## Task prompt
Among the entries below, copy every line that carries the word "closed".

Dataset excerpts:
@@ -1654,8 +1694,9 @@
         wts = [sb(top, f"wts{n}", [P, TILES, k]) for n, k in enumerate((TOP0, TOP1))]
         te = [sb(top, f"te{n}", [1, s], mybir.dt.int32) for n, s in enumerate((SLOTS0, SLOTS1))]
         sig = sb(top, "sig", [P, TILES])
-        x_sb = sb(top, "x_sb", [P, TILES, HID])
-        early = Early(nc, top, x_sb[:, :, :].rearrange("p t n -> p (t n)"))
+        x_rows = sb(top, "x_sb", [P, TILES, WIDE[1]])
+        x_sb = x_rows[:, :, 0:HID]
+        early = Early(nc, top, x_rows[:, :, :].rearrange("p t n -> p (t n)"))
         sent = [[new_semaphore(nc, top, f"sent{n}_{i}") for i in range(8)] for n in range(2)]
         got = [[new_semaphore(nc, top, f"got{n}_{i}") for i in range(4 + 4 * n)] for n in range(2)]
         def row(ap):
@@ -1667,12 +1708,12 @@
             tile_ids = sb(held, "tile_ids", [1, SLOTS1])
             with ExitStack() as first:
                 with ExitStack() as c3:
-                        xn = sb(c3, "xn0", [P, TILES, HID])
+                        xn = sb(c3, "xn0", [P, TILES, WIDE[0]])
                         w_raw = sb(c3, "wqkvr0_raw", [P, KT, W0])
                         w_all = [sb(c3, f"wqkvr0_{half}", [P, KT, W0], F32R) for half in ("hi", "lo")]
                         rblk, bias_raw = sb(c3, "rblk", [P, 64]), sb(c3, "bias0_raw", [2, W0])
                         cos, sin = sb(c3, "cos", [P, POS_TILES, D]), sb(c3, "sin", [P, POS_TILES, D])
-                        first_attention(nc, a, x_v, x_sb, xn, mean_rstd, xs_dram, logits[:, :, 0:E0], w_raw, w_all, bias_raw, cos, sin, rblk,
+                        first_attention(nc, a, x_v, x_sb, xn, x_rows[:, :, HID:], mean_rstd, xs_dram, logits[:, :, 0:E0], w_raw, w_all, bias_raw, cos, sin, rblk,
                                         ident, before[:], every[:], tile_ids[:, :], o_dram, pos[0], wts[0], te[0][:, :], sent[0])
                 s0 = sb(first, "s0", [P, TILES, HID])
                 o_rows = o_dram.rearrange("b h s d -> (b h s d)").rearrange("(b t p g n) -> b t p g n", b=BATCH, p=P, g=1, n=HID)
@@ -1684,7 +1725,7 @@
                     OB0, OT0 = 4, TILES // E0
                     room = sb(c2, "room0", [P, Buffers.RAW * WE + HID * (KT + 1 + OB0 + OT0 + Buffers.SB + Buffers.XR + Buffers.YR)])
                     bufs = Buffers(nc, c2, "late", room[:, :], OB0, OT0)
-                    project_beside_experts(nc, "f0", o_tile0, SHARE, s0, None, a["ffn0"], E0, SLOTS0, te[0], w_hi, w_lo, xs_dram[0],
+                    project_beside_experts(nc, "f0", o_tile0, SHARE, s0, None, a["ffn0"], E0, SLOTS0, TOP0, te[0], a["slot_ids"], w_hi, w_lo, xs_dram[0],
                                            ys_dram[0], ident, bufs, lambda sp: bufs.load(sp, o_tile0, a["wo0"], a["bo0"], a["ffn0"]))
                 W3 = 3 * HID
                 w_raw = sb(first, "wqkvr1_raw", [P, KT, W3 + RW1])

...

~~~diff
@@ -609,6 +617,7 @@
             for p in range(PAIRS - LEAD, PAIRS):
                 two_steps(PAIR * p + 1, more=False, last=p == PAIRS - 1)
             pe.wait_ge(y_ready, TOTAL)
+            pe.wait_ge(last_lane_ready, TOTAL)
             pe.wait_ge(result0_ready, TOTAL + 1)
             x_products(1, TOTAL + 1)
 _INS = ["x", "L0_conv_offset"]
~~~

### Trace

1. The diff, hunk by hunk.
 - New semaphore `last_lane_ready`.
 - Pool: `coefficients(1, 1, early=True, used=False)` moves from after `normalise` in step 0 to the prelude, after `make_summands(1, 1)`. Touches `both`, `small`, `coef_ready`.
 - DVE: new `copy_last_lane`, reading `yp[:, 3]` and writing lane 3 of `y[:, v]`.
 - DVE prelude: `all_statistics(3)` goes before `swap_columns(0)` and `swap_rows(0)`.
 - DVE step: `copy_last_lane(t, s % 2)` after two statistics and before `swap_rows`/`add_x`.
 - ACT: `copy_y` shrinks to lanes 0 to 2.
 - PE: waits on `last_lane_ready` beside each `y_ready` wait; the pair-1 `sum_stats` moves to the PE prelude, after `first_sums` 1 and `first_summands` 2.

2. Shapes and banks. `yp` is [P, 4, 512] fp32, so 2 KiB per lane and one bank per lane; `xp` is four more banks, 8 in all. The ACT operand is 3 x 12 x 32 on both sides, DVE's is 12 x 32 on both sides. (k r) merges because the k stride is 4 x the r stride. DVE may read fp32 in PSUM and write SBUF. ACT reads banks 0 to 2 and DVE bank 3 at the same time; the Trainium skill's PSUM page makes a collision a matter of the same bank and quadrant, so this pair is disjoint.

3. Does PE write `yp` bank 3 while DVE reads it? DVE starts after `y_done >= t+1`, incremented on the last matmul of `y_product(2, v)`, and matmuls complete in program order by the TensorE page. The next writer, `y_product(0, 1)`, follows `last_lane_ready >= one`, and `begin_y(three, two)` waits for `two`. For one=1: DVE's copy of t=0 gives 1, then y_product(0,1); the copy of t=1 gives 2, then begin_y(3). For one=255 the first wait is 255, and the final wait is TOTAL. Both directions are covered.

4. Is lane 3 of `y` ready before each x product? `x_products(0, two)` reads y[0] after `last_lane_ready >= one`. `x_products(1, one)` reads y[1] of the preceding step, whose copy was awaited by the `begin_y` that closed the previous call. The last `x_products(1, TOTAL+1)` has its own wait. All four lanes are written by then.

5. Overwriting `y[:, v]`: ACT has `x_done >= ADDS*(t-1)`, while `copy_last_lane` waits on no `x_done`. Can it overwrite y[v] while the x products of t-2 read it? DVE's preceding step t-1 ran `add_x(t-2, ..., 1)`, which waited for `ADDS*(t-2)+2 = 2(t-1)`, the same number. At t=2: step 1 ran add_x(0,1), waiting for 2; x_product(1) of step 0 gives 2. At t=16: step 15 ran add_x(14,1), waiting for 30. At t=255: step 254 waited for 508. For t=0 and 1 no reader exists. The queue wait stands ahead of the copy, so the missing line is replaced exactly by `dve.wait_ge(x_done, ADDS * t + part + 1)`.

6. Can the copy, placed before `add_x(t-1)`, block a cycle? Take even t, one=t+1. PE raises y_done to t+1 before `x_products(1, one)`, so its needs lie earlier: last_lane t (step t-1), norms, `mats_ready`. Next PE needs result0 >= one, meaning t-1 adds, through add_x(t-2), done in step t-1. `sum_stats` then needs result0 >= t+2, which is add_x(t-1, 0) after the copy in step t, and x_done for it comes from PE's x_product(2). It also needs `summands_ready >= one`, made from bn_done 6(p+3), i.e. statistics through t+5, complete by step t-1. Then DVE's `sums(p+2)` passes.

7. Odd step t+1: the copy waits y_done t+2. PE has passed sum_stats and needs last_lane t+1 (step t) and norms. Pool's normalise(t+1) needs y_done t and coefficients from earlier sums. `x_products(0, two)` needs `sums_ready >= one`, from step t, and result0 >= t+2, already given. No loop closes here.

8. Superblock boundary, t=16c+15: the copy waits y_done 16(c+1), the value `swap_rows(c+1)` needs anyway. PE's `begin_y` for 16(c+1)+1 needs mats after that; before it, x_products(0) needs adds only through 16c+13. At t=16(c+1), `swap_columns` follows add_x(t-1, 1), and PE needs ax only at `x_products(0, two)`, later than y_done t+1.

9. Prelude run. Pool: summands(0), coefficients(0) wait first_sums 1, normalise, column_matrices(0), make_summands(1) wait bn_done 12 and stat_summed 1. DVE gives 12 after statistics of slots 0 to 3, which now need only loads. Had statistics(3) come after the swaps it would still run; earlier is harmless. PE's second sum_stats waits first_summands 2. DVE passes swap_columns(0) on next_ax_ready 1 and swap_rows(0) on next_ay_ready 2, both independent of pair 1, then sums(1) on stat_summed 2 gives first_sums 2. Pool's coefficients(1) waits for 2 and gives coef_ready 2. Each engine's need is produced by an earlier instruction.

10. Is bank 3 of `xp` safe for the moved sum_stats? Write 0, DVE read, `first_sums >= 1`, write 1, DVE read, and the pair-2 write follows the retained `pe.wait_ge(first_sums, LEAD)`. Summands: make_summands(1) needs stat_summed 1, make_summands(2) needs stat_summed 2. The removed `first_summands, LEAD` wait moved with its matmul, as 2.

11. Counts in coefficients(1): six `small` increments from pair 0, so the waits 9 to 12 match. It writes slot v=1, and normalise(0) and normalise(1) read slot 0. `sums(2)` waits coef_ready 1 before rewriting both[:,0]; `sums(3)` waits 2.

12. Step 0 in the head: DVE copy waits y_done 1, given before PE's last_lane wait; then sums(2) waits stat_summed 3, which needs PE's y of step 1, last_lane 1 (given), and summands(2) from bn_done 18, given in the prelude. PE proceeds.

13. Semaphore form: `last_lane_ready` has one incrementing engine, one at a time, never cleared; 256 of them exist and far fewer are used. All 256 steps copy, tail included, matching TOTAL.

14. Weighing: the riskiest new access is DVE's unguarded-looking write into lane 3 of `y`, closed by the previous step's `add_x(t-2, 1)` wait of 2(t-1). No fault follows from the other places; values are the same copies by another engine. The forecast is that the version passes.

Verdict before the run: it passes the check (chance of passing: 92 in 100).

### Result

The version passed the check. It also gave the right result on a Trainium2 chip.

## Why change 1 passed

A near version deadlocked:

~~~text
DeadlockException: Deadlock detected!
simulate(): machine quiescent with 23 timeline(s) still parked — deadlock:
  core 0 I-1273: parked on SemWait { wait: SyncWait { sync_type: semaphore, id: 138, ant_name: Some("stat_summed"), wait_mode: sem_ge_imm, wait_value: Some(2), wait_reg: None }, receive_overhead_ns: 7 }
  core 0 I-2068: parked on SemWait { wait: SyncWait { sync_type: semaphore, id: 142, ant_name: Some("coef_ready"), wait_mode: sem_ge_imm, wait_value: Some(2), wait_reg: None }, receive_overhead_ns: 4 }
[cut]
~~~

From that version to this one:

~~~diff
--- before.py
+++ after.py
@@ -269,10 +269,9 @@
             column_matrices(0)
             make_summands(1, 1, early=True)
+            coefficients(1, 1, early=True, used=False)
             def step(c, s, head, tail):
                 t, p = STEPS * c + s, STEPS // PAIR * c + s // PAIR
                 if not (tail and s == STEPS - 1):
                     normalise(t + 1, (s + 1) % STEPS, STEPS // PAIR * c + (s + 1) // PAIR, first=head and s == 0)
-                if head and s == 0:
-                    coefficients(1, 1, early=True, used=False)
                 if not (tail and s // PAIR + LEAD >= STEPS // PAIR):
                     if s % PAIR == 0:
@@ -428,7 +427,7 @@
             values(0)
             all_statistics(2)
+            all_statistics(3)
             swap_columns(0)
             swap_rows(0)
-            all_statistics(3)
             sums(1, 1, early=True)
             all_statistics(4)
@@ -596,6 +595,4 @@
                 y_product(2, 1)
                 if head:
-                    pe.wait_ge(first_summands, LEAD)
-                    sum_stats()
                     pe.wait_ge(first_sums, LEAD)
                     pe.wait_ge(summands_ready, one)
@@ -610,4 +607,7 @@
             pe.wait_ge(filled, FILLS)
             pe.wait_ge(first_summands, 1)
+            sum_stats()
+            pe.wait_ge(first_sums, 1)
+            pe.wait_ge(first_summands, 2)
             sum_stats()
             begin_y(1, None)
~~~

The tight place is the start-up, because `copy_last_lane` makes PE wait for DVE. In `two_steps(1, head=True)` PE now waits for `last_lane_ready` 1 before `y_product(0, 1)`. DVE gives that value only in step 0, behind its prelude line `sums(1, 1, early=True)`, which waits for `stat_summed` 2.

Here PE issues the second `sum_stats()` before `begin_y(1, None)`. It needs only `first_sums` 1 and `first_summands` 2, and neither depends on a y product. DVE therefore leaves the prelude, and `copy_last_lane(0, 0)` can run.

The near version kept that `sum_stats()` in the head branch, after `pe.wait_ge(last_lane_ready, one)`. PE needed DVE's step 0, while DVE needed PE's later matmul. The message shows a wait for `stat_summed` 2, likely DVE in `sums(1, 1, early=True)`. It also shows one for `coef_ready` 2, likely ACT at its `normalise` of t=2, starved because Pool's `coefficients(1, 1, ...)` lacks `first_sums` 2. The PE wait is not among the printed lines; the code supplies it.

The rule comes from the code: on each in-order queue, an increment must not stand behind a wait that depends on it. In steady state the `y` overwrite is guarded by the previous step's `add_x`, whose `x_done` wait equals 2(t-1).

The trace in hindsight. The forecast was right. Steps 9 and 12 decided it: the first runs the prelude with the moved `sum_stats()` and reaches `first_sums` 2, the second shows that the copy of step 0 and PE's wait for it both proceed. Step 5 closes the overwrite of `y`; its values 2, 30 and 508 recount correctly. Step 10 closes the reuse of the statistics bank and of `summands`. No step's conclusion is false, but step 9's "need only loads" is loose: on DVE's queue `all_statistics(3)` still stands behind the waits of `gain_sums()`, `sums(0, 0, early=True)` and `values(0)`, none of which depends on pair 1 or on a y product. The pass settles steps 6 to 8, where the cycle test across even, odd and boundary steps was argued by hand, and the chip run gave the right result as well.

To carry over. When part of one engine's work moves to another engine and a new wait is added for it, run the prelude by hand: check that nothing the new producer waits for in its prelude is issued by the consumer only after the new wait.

## Written answer
4. Is lane 3 of `y` ready before each x product? `x_products(0, two)` reads y[0] after `last_lane_ready >= one`. `x_products(1, one)` reads y[1] of the preceding step, whose copy was awaited by the `begin_y` that closed the previous call. The last `x_products(1, TOTAL+1)` has its own wait. All four lanes are written by then.
14. Weighing: the riskiest new access is DVE's unguarded-looking write into lane 3 of `y`, closed by the previous step's `add_x(t-2, 1)` wait of 2(t-1). No fault follows from the other places; values are the same copies by another engine. The forecast is that the version passes.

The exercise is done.